When a date for a given item is marked as censored through the censoredDemandDate argument, the forecasting engine will assume that the demand is higher or equal to the observed value. The engine makes no assumptions on how high the demand would have been on this particular day as this value cannot ever be known to us. Yet, by pinpointing the bias, the engine can roll out entire classes of optimization tailored around this case. In practice, the most common occurrence for censored demand are stock-outs as observed through sales data that does not capture information on prospects who silently walk away while goods are missing.

Similarly, demand can be inflated. The inflatedDemandDate argument offers the possibility to pinpoint the dates and the items where the demand should be considered as lower or equal to the observed demand. Again, the real demand remains unknowable, but pinpointing the bias is already very helpful to the forecasting engine. In practice, demand is inflated when there are temporary non-recurrent market boosts: for example, the exceptional victory of a local sports team in a national championship may impact very favorably on the sales of local supermarkets for a few days.

The two arguments inflatedDemandDate and censoredDemandDate can take one or two vectors as input. If two date vectors are provided, then, the pairs (start, end) are treated as inclusive segments, with the first date being the start of the segment, and the second date being the end of the segment. If only one date vector is provided, then, segments are considered to be 1-day long; the dates flag the exact days to be considered as inflated or censored.

If demand censorship or inflation are recurrent - per year, per week, etc. - then, there is no need to mark the demand as such, as the forecasting engine handles such patterns automatically.

## Forecasting promotions

The forecasting engine offers a native support for promotions. Providing data about promotions is optional.
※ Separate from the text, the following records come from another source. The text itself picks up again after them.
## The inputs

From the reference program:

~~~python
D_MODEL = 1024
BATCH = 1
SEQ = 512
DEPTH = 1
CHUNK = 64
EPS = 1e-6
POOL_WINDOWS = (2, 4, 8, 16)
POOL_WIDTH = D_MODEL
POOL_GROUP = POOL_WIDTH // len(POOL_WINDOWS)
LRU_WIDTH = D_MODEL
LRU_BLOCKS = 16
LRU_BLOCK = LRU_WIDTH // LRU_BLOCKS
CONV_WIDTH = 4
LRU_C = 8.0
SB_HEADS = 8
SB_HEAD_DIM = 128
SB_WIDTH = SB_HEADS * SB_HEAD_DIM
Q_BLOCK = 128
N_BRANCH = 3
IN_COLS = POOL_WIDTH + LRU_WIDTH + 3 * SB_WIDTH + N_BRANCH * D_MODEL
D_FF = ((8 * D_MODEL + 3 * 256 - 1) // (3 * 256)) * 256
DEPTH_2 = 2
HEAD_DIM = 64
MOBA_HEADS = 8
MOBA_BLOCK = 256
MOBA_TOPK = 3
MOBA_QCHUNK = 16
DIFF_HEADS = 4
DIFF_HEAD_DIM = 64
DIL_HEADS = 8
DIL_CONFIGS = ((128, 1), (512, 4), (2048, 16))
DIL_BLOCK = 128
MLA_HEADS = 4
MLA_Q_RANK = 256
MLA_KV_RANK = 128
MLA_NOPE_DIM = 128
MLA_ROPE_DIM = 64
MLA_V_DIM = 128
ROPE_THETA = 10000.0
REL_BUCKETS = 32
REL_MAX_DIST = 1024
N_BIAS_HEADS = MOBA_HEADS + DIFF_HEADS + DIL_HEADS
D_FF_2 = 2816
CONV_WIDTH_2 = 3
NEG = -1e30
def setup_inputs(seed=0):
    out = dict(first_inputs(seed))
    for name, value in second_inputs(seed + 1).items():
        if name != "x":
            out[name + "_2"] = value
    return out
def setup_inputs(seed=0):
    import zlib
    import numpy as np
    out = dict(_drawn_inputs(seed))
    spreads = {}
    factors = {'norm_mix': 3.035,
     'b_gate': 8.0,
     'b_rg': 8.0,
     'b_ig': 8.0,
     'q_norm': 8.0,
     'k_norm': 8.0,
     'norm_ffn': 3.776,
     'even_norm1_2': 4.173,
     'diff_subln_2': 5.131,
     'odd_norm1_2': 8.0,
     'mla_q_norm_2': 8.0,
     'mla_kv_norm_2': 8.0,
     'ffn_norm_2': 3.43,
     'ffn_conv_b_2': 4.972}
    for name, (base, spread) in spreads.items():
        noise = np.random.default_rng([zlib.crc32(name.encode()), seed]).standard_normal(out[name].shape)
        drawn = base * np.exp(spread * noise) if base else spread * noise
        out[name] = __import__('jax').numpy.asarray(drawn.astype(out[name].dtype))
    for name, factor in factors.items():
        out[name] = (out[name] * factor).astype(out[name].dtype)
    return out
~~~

However, when promotions data is provided, promotions are expected to be specified both in the past and in the future. At the very least, the argument promotionDate can be provided alone. The argument promotionDate follows the same usage pattern as censoredDemandDate: when a single date vector is provided, promotional periods are considered to be 1-day long, if two dates are provided, the first vector represents inclusive start dates, while the second represents inclusive end dates.
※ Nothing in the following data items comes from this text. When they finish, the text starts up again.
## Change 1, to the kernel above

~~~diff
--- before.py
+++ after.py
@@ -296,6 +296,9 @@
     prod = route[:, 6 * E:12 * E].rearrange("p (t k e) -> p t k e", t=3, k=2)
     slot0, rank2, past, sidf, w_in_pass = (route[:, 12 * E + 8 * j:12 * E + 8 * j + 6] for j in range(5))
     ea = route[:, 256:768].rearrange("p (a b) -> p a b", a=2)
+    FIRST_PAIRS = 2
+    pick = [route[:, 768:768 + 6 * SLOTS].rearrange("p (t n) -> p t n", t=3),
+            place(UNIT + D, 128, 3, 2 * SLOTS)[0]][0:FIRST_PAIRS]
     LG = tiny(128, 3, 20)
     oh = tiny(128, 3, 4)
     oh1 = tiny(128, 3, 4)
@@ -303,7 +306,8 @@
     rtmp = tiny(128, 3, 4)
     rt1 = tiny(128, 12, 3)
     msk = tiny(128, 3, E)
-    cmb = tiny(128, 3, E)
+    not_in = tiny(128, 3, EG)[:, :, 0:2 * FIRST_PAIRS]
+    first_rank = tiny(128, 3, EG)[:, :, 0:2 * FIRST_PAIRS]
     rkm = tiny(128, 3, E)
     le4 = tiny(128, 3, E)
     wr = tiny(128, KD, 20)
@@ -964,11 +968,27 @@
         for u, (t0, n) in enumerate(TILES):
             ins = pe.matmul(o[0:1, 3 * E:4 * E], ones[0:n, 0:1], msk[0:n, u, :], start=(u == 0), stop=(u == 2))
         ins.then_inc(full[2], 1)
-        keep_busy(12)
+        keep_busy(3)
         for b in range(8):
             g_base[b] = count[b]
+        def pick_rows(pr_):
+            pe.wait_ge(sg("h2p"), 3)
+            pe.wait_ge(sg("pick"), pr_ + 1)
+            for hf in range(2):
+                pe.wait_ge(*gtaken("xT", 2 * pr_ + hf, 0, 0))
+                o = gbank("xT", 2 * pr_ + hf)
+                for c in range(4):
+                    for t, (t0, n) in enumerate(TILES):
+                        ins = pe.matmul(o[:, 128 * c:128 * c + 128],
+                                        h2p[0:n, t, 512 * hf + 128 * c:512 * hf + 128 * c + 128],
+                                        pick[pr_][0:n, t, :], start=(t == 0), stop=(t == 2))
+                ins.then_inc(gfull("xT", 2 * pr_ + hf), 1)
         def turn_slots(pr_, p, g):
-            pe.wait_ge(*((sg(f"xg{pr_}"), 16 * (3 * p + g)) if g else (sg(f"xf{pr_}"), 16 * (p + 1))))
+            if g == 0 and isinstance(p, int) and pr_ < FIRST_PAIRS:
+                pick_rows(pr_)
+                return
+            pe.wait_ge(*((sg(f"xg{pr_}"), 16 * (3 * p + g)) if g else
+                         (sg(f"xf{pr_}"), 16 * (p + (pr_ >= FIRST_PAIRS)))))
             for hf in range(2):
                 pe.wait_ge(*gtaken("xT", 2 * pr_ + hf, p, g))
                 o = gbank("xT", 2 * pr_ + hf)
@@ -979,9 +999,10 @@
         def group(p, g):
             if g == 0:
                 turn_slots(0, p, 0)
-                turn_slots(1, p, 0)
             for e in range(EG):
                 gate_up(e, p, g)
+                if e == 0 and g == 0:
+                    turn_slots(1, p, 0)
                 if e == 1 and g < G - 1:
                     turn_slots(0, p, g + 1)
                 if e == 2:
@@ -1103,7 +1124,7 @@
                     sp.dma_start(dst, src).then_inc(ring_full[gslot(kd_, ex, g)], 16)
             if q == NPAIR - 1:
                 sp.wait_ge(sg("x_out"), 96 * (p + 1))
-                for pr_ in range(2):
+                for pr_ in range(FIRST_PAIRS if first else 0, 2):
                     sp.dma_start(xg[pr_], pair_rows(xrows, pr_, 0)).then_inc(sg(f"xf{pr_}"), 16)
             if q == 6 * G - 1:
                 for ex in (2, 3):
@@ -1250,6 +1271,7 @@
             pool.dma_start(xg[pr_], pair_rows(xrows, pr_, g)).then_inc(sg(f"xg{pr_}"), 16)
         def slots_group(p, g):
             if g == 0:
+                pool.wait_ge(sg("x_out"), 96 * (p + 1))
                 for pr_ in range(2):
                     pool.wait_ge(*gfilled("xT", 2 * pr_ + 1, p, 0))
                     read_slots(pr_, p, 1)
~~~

The promotionDiscount argument is optional, and can be provided in order to help the forecasting engine gain insights about the intensity of a given promotion. A number vector is expected for this argument, and the forecasting engine treats this data as ordinal values: the greater the discount, the greater the expected promotional impact. In practice, it is the forecasting engine that computes the expected demand uplift based on uplifts observed for past promotions.

The promotionCategory argument is also optional, and can be provided as a classification of promotional events. When provided, this argument is leveraged by the forecasting engine to test the affinities between promotional events, and to detect whether events marked within the same category achieve similar demand uplifts. This argument is very similar in spirit to the category argument, except that it is applied to promotions instead of being applied to items.

Caveat lector. Promotions are notoriously difficult to forecast even with excellent historical data. Lokad’s experience indicates that most companies do not have high accuracy promotional data readily available. That being said, such data can be obtained through careful preparation at the later stages of a project. As rule of thumb, gathering promotional data that is good enough to actually improve a forecast’s accuracy requires significant amounts of effort. Feeding the forecasting engine with approximate promotional data only decreases the resulting accuracy.

When promotions data is provided, the periods relating to promotional activity should typically not be flagged through the argument inflatedDemandDate. Flagging a period through both arguments promotionDate and inflatedDemandDate has a subtle semantic: it indicates that the promotional uplift has been inflated beyond what would be reasonably expected from a promotion, and the promotion itself would be considered as biased.